Once the cursed thing was hanging where it was supposed to, it became a simple matter then of Mr. Big just clicking the pieces of the chimney flue back together on up through the bedroom upstairs, up into the rafters and then connecting the flue to the part that sticks out of the roof. Well, that was the plan anyway, but as so often happens in the Land of Mr. Big, something went awry. The poor man was short about 3 feet of tubing due to, ahem, a miscalculation that his engineering-self will still not admit to.
Me: So, does this mean I can’t light a fire?
Him: Honey. Can you not see the 3 feet of empty air in Small Son’s bedroom where the two ends of the pipe are not touching each other? If you light a fire right now, you will burn the house down.
Me: Well, technically, no. One cannot SEE empty air, can one? Is this situation Duct Tape fixable?
Him: Please help me, Dear Lord, to not strangle my wife on this or any other day.
To make a long story less long, it took another week to get the right parts. Finally, two days before the kids LEAVE, we are ready to light a fire. We all stand around basking in the magnificence that is the new fireplace that spins oh-so-gloriously, (note that we are standing because the lounge chairs that are supposed to go around this wonder are on backorder), as Mr. Big puts match to kindling.
Oooh! Aaaah! It’s so cool! But, wait. What is all that black smoke pouring out into the room? And, why does it appear to be, well, there’s no other way to say it, MELTING?
As Small Son runs for cover into the kitchen with his shirt pulled up over his nose to get away from the noxious fumes emanating from the fireplace that he is convinced are going to turn him sterile or worse, Charming Daughter steps up to assess the problem. Remember, Charming Daughter works for a giant paint company and she is the Queen of Coatings.
“Hmm,” she says. “I believe you have a faulty primer coat here. See, see all of these bubbles on the outside? See how they are popping and I can just rub away the paint off with my finger? The manufacturer didn’t use a high enough heat-resistant paint. You got gypped, Dad. You shoulda called me before you bought this thing.”

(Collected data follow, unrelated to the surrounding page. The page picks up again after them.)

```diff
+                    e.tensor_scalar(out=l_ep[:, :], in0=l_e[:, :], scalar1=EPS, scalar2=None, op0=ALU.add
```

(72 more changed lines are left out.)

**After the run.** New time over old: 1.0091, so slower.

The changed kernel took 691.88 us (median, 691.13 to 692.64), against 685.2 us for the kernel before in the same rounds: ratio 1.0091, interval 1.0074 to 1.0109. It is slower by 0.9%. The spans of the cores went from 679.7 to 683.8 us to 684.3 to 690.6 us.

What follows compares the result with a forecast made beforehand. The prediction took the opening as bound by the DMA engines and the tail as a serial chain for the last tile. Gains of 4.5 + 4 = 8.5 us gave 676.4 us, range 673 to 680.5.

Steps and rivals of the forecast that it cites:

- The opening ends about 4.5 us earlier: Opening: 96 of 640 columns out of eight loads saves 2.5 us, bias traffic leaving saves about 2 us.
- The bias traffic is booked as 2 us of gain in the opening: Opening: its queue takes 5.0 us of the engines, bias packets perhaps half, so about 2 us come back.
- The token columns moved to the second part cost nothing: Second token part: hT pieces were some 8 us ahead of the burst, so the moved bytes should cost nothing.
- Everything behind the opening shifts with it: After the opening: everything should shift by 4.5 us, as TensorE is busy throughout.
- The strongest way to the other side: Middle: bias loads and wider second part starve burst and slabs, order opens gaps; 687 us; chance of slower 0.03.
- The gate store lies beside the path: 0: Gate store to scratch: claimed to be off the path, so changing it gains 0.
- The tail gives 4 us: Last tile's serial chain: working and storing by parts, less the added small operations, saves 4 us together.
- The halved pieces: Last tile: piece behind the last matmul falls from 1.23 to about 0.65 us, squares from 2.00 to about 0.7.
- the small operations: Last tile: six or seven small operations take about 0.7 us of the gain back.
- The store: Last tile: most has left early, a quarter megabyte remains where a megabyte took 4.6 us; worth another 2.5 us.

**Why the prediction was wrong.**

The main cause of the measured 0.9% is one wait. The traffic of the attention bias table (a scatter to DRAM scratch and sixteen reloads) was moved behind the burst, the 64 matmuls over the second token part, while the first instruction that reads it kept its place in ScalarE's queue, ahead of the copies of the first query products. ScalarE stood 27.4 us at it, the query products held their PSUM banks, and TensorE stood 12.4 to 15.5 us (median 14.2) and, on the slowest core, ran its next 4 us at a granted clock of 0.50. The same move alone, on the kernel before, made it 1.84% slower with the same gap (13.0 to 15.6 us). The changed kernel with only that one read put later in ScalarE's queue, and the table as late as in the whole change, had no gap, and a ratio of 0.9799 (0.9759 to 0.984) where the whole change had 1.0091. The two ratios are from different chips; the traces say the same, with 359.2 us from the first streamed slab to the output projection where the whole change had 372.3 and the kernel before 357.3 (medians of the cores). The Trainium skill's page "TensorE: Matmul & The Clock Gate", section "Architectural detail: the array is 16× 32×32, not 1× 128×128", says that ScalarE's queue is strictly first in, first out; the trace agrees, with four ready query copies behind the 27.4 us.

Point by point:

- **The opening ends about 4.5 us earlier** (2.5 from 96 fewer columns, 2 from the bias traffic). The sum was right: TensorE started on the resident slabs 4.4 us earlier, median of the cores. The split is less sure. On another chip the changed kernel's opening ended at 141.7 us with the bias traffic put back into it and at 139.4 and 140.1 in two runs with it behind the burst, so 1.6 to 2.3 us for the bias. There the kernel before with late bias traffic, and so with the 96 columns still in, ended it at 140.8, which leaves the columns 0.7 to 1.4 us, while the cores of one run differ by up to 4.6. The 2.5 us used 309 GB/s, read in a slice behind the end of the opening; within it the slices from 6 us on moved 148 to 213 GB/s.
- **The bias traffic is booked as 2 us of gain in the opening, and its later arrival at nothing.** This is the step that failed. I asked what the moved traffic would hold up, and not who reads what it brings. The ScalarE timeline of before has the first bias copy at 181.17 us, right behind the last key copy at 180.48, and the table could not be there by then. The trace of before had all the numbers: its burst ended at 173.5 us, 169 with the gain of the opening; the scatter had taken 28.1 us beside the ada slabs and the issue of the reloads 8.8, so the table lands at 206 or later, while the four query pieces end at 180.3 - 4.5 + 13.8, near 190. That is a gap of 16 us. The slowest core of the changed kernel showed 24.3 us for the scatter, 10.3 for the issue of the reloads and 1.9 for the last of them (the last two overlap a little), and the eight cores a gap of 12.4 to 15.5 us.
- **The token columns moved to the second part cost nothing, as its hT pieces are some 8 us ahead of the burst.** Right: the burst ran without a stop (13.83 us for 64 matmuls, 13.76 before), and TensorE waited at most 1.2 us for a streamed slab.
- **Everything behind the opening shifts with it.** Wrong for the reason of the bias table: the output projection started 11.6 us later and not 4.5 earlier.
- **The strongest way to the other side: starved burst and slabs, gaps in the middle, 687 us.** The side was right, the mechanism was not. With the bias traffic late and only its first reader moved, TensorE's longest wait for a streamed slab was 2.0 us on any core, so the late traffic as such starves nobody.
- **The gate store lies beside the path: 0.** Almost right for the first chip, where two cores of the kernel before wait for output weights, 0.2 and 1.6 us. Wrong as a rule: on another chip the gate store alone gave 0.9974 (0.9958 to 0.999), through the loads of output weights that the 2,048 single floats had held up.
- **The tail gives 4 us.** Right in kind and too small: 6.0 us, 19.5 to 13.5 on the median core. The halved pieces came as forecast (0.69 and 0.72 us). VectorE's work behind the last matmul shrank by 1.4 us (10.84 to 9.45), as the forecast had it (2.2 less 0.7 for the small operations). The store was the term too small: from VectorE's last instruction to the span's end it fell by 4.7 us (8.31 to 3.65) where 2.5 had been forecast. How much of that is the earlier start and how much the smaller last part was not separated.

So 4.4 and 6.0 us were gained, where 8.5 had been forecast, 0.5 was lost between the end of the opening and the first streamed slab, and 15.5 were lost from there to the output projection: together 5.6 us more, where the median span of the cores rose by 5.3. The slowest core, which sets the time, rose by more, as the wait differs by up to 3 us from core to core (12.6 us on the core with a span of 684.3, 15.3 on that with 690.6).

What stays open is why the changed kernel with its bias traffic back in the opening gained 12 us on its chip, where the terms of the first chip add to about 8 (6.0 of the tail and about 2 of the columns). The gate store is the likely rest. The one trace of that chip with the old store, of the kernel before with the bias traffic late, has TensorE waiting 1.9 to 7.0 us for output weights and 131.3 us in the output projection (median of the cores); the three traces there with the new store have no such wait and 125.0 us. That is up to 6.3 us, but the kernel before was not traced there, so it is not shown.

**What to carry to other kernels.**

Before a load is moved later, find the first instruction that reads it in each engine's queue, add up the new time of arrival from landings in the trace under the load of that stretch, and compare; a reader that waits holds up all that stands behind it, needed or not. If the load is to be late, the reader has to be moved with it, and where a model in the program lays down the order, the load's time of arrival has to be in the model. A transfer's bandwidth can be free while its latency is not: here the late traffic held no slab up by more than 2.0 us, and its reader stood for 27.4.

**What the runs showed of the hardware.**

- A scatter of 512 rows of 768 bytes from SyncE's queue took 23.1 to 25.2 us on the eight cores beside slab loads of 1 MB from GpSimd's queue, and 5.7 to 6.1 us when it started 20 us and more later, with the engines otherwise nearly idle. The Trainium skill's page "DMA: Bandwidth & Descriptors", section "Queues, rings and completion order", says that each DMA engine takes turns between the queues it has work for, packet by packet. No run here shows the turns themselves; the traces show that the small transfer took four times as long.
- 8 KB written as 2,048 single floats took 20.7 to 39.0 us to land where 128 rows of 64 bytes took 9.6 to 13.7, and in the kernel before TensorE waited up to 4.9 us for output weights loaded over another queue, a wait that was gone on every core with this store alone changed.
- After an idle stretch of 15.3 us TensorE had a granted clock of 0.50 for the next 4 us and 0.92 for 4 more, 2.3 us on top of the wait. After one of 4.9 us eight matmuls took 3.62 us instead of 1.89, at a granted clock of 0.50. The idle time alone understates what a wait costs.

By now poor Mr. Big’s eyes were bulging out of his skull. He had both of my oven mitts on his hands, (because this sucker was HOT) and he was poking and smearing and cursing. Oh, was he cursing. GET THE CAMERA, TRAILING SPOUSE!!! DOCUMENT THIS, THIS *&%*$ PIECE OF %$#* FIREPLACE! THESE $%*&@S ARE GETTING AN EMAIL FROM ME LIKE THEY HAVE NEVER SEEN BEFORE!
I’m sure he scared the living beejayzus out of Small Son’s and Charming Daughter’s girlfriend and boyfriend. No doubt they went home and told their parents, “The skiing was great but the Dad is a lunatic”. To try and distract them from the meltdown of both the fireplace and my husband, I had all the kids go around and open the windows to air out the house. So much for the marshmallow roasting I had planned. That would just be the icing on the cake to send them home with a nice case of esophageal cancer from consuming toxic marshmallows.
I’ll keep you updated on what, if anything, Mr. Big hears back from his ranting email. Lawd knows if they even understood it. Mr. Big runs all of the emails that he sends to French and Swiss people through Google Translate to magically turn them into French before he sends them. I have tried to tell him that Google Translate is notorious for getting things wrong, so we’ll see. For all we know, the fireplace company thinks he has some problem with his shirt (chemise) and not his fireplace (cheminee). If he gets a free shirt in the mail, I fear for his sanity.
****I, of course, have no actual knowledge of Swiss German.